I read the article and I don't know what the point. You can show me a chart showing the percentage over 16 who are divorced and it has ZERO meaning unless there is a chart of percentage of 16 years and above that have been married. I don't have the chart but I'm going to assume that the marriage rate in rural areas is higher then one can assume that the percentage of those that are divorced is higher.

Then I can break most all of those "shocking" charts down to age. The median age is high in rural areas. So is there any surprise that the charts on all of the health related charts? No, older people are generally sicker. The only thing that really stands out is the trajectory of lung cancer.
 
I read the article and I don't know what the point. You can show me a chart showing the percentage over 16 who are divorced and it has ZERO meaning unless there is a chart of percentage of 16 years and above that have been married. I don't have the chart but I'm going to assume that the marriage rate in rural areas is higher then one can assume that the percentage of those that are divorced is higher.

Then I can break most all of those "shocking" charts down to age. The median age is high in rural areas. So is there any surprise that the charts on all of the health related charts? No, older people are generally sicker. The only thing that really stands out is the trajectory of lung cancer.

People used to want to live in rural America and employers followed. People are choosing cities now and employers have followed.
 
People wanted to live in rural America? You mean in the 1800 when they left the city to find available land?

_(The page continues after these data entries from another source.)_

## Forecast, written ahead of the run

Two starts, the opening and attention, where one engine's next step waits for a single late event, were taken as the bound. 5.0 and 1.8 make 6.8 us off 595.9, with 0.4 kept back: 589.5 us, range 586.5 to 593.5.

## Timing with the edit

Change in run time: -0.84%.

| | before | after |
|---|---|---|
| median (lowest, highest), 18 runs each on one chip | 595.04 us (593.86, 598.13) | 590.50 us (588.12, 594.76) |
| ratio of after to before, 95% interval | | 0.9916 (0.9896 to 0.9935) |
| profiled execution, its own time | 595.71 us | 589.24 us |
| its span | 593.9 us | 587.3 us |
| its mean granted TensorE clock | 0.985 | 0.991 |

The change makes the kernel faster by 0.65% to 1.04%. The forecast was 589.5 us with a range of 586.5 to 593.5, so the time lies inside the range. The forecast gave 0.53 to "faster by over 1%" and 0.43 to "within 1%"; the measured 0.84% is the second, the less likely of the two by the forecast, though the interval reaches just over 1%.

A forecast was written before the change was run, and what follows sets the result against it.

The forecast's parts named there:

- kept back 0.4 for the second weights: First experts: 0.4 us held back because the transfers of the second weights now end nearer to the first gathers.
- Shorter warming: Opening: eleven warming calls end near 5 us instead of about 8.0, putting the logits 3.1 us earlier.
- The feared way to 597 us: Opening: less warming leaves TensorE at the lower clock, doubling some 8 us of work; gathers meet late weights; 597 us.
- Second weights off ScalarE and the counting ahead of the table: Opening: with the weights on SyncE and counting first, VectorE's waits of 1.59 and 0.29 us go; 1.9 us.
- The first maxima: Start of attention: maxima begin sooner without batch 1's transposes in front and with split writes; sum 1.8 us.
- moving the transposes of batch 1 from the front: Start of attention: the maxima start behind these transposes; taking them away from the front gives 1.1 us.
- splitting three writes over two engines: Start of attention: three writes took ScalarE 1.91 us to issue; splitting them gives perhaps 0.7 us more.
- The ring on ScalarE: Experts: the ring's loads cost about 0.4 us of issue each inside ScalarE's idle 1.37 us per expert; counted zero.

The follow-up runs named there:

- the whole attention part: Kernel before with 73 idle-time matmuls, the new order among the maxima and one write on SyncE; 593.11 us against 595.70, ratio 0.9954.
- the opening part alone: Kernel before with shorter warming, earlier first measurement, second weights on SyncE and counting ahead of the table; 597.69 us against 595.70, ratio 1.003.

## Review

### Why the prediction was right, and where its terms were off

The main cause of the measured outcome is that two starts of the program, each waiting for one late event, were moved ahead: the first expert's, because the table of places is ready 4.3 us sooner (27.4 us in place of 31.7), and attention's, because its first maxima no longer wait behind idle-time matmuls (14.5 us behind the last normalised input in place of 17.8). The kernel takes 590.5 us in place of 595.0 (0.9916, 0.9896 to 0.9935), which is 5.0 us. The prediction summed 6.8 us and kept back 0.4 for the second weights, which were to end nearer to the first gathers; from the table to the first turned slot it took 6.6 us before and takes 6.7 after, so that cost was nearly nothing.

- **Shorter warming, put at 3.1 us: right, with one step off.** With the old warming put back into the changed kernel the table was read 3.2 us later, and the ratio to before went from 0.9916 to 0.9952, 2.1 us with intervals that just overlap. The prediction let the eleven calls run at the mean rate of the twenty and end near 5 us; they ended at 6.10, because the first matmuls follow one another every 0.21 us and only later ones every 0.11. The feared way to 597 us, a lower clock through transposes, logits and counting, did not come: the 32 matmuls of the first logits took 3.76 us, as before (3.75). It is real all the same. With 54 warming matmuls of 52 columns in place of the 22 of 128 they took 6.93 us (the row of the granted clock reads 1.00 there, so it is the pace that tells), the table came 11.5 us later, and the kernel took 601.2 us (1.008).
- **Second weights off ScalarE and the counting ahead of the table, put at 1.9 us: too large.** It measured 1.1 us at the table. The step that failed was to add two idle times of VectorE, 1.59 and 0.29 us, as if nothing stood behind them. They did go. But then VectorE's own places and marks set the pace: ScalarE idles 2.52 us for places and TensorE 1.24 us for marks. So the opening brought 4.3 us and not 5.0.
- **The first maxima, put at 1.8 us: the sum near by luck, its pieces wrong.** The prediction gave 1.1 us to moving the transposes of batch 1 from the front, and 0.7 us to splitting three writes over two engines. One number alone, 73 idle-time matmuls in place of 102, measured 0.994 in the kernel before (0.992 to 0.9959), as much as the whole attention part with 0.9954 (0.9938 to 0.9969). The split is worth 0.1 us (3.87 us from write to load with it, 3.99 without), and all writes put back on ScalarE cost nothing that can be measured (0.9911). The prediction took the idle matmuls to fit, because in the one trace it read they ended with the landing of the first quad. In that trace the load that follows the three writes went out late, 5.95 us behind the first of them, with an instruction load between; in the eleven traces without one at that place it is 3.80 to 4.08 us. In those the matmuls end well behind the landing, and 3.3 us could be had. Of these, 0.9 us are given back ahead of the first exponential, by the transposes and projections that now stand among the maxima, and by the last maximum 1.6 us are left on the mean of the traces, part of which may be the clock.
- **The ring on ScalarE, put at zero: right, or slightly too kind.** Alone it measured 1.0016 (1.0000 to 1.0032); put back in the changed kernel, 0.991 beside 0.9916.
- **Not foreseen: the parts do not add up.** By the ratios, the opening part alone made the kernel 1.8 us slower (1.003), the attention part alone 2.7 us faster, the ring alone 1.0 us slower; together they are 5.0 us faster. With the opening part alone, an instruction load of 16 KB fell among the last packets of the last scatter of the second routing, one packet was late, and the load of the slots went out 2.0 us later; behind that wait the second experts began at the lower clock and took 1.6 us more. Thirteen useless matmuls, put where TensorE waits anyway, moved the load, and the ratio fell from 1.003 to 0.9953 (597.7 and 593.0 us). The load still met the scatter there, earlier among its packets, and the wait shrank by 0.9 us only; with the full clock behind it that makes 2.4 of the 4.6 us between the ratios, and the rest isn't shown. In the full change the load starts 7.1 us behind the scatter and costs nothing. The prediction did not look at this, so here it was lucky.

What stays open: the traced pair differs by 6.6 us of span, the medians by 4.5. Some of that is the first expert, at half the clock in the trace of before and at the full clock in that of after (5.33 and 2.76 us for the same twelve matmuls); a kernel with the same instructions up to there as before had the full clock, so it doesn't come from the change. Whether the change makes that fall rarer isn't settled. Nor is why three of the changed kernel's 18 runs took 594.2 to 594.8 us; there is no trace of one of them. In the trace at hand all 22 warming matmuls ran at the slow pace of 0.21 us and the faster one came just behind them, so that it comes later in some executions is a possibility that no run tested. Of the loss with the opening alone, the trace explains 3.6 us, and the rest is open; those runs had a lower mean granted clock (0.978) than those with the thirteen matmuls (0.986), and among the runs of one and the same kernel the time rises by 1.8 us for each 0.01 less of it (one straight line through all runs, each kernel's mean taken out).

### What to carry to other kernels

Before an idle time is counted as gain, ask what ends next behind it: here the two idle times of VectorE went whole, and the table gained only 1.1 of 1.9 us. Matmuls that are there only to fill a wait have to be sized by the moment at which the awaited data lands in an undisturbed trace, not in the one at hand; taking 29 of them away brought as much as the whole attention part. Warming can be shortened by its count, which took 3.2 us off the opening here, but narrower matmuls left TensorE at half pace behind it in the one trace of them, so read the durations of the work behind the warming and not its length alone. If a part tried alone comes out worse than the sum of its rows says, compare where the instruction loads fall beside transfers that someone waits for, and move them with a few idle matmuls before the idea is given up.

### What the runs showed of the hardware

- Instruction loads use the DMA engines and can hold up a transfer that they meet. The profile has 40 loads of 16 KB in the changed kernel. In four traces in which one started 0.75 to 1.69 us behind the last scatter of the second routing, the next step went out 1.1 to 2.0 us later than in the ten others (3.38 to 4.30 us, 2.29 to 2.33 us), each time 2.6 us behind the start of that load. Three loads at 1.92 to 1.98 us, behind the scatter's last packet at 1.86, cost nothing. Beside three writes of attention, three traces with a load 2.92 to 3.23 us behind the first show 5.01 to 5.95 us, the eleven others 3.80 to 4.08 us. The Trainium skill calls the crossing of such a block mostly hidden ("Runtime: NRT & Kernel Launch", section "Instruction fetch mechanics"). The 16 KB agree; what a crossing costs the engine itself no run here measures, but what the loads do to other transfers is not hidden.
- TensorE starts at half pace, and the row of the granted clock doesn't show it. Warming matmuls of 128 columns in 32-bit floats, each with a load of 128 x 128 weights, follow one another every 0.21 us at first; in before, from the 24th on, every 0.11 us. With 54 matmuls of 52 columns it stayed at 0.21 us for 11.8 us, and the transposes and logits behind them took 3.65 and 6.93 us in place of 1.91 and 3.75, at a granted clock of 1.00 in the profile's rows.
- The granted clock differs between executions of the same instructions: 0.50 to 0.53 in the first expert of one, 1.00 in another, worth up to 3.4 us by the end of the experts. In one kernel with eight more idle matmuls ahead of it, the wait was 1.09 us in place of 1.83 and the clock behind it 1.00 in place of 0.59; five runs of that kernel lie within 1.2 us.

I don't think the employers followed was really the case. There were factories in large cities. People went out into rural America. Industrious people started small business in these local areas, small factories like your Pella Windows. But as the world changed into a more global market with multi nationals importing lower cost goods and government regulation strangling small business ability to complete they died off. The educated move to bigger cities for careers in tech and creative industries and it created a cycle.
 
People wanted to live in rural America? You mean in the 1800 when they left the city to find available land?

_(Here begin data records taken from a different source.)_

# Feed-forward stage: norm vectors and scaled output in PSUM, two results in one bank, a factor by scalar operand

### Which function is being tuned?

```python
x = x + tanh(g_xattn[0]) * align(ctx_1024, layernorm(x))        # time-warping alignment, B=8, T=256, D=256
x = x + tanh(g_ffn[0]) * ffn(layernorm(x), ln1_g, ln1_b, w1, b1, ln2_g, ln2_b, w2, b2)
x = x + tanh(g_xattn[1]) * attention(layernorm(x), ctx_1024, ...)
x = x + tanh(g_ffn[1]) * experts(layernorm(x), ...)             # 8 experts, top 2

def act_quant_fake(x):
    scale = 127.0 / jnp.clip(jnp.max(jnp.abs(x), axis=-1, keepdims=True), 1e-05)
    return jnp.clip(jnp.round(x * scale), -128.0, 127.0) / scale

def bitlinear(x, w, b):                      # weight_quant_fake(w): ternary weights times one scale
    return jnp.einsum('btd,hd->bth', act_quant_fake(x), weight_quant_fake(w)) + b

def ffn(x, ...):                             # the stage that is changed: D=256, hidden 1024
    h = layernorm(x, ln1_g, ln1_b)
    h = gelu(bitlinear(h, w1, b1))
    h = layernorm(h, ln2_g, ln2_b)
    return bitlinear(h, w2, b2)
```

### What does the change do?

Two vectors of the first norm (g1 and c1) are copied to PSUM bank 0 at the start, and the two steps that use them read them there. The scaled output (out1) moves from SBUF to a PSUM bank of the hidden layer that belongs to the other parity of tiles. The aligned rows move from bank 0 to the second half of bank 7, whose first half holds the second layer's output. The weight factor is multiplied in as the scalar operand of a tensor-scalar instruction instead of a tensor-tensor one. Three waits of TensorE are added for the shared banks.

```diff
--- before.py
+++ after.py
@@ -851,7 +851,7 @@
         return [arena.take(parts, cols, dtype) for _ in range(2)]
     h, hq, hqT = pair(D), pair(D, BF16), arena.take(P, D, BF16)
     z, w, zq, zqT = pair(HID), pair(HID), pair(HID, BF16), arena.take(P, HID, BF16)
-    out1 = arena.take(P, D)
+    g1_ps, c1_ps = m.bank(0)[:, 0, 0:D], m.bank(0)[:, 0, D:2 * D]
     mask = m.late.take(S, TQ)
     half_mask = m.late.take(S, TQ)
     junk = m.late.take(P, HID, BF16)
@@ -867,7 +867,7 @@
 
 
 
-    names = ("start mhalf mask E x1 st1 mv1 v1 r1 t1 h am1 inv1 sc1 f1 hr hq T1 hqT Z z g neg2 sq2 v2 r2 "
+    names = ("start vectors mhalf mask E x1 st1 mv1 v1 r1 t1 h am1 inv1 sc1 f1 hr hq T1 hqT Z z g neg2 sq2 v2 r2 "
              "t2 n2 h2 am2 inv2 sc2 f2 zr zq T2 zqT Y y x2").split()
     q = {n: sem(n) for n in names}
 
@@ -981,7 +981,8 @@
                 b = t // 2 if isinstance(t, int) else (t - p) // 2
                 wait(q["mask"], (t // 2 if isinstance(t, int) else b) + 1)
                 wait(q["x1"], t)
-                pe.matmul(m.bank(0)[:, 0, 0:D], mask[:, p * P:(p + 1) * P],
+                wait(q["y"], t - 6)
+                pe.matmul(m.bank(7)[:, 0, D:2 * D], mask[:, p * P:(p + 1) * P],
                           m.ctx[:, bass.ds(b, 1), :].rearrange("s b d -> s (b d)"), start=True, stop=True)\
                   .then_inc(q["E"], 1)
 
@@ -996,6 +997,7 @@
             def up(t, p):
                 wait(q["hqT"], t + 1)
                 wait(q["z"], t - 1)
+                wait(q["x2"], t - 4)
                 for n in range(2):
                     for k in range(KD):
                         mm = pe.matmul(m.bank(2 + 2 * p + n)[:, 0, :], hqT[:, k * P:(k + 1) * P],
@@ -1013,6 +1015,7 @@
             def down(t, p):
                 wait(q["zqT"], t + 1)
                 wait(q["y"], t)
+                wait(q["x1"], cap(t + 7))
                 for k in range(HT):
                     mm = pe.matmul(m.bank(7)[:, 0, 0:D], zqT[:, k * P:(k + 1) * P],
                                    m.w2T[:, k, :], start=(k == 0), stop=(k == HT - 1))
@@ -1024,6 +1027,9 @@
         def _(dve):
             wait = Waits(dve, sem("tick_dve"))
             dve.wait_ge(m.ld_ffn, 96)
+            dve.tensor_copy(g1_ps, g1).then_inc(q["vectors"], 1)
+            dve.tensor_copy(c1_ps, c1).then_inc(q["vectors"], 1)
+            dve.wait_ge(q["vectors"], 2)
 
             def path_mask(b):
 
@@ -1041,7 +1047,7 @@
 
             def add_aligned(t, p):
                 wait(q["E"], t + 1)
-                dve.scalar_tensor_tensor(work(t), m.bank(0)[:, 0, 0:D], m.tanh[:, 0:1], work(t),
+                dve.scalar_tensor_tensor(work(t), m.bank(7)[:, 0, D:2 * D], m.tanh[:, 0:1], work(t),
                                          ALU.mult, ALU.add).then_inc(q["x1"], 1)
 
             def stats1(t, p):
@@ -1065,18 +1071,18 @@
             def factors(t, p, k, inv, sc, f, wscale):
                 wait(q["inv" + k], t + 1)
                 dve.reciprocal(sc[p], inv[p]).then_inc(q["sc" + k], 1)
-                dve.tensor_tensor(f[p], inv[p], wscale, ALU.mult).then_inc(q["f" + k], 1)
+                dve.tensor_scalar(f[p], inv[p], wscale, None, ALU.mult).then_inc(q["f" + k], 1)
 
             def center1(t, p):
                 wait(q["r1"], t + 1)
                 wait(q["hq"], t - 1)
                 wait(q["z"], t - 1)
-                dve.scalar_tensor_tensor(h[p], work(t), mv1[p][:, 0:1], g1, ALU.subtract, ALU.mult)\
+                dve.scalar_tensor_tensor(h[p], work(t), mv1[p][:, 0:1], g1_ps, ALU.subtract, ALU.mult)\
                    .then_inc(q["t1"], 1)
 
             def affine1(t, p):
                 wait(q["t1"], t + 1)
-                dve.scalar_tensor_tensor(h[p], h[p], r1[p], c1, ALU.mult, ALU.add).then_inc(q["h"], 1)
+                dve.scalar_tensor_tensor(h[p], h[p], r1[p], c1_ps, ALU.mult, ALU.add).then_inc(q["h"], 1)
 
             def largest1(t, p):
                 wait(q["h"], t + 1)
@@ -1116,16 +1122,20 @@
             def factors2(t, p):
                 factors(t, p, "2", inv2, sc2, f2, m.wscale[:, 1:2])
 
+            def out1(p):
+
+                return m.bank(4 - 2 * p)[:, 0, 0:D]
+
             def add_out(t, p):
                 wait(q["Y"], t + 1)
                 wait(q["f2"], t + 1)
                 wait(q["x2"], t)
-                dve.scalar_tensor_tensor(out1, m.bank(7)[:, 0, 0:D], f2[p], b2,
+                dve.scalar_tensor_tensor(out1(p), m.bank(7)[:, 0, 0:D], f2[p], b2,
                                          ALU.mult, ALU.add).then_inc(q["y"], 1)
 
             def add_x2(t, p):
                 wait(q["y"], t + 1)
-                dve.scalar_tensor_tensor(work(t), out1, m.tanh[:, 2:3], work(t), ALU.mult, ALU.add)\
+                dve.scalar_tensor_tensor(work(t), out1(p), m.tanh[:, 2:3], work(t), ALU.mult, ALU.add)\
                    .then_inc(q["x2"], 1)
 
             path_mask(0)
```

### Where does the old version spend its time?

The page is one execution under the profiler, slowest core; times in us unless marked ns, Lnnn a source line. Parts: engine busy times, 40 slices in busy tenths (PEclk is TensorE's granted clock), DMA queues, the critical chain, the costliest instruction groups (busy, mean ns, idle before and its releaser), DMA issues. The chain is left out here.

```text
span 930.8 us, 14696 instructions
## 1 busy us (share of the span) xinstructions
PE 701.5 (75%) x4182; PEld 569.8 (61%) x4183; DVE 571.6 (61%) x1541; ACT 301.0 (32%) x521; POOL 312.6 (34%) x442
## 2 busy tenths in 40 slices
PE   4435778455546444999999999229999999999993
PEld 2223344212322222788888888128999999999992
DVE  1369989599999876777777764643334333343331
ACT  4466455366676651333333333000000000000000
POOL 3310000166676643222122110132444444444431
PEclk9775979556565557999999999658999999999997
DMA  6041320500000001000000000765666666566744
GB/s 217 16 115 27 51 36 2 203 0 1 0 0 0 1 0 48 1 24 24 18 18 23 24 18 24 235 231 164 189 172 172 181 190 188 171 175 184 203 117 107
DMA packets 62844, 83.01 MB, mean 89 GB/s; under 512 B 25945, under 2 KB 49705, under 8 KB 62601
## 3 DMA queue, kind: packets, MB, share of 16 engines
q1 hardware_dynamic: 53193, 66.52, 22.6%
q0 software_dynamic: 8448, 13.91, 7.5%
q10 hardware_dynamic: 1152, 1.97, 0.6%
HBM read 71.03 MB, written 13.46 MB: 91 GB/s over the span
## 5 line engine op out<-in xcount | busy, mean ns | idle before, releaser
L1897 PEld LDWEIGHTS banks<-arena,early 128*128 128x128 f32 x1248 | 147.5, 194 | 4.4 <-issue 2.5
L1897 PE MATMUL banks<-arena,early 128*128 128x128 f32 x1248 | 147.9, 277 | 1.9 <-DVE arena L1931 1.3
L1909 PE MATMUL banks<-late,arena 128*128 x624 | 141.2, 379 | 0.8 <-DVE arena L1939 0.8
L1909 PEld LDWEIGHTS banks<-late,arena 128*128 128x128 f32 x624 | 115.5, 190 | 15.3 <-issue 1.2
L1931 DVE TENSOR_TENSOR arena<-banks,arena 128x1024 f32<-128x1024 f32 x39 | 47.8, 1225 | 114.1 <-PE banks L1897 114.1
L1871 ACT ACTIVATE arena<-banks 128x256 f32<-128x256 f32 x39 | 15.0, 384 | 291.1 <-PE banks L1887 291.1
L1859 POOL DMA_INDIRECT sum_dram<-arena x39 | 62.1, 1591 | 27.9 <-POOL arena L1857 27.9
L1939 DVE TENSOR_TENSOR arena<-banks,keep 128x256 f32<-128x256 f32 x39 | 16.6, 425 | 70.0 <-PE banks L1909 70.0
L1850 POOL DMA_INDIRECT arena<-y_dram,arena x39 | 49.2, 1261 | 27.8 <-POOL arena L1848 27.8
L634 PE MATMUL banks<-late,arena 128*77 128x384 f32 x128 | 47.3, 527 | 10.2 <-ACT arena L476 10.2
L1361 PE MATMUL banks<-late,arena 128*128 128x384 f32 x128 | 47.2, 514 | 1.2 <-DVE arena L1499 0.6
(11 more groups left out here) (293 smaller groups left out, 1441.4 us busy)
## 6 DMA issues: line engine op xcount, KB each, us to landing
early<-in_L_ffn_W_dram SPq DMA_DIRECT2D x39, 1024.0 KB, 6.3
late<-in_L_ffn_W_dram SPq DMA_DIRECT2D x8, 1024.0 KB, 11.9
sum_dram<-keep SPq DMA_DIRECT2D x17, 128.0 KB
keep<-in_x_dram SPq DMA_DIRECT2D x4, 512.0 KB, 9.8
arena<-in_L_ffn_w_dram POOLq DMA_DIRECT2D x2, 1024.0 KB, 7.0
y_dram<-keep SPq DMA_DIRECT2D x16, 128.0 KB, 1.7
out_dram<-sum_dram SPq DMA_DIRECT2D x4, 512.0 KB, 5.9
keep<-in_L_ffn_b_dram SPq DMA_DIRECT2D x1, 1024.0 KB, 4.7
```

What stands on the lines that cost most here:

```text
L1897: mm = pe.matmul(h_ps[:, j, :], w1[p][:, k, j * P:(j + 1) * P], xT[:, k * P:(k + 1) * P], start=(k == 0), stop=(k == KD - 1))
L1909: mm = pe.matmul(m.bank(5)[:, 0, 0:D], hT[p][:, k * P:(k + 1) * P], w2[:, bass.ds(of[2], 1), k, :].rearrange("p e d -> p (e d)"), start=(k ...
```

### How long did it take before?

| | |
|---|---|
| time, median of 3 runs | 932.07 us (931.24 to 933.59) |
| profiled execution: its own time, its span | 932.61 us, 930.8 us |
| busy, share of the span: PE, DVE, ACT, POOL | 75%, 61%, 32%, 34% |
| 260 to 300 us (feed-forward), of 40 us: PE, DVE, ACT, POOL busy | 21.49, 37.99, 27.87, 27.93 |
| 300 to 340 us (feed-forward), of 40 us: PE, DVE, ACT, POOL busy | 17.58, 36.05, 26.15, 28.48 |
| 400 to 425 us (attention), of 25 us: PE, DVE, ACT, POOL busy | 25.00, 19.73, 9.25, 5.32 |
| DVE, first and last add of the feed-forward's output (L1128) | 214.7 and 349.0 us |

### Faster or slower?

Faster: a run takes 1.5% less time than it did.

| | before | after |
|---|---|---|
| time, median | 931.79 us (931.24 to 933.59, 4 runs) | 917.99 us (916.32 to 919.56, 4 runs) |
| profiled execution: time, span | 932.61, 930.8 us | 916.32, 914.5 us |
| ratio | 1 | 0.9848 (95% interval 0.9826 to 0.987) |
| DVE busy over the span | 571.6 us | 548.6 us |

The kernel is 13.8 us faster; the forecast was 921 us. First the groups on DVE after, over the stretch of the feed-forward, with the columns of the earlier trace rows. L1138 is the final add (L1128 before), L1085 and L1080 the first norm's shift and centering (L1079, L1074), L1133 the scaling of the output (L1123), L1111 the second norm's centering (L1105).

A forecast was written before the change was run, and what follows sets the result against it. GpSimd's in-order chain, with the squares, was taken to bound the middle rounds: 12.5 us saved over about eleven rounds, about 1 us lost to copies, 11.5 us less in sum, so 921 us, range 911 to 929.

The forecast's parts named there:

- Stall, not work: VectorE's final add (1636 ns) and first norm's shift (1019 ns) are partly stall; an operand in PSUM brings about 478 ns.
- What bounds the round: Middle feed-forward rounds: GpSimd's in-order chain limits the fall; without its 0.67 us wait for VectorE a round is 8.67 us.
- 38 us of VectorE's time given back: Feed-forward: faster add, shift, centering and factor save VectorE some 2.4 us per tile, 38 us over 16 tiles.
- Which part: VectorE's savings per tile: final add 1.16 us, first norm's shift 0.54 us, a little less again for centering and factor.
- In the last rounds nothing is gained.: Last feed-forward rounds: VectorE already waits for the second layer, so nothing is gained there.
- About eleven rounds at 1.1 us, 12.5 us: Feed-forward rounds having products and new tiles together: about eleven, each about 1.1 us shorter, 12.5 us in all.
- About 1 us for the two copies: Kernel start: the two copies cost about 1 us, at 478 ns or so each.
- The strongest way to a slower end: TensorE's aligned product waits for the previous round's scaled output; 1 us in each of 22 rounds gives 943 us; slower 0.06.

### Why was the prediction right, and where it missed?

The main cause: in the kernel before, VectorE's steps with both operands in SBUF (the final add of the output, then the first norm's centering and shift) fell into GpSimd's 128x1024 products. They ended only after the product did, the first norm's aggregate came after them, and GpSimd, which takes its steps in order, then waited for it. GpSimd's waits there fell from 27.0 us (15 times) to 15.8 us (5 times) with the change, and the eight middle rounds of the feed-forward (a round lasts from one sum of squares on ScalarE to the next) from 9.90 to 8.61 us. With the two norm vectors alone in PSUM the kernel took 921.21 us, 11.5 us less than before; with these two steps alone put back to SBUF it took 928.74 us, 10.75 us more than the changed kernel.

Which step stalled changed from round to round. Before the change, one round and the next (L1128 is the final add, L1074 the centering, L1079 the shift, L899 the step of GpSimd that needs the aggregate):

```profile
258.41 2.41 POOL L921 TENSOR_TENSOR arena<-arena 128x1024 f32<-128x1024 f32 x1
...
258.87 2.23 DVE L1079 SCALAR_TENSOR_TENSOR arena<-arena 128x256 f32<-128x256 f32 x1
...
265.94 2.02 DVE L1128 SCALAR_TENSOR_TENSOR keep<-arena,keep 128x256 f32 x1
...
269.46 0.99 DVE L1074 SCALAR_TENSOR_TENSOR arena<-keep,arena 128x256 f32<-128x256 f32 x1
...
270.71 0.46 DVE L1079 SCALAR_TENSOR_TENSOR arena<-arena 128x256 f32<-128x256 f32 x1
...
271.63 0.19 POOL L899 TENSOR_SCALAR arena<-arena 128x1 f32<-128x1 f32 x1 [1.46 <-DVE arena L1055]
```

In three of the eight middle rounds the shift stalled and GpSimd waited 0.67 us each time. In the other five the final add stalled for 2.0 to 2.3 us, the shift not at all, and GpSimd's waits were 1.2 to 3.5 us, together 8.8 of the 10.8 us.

I don't think the employers followed was really the case. There were factories in large cities. People went out into rural America. Industrious people started small business in these local areas, small factories like your Pella Windows. But as the world changed into a more global market with multi nationals importing lower cost goods and government regulation strangling small business ability to complete they died off. The educated move to bigger cities for careers in tech and creative industries and it created a cycle.

I don't know. The article talks about amazon building a deployment facility in small town Kansas, light manufacturing plants and large companies building outposts.
 
Read the comments section. This entire trend can be blamed on liberals and illegal immigrants which of course also implicates liberals.

I doubt there's much of an end in sight as millenials age/advance.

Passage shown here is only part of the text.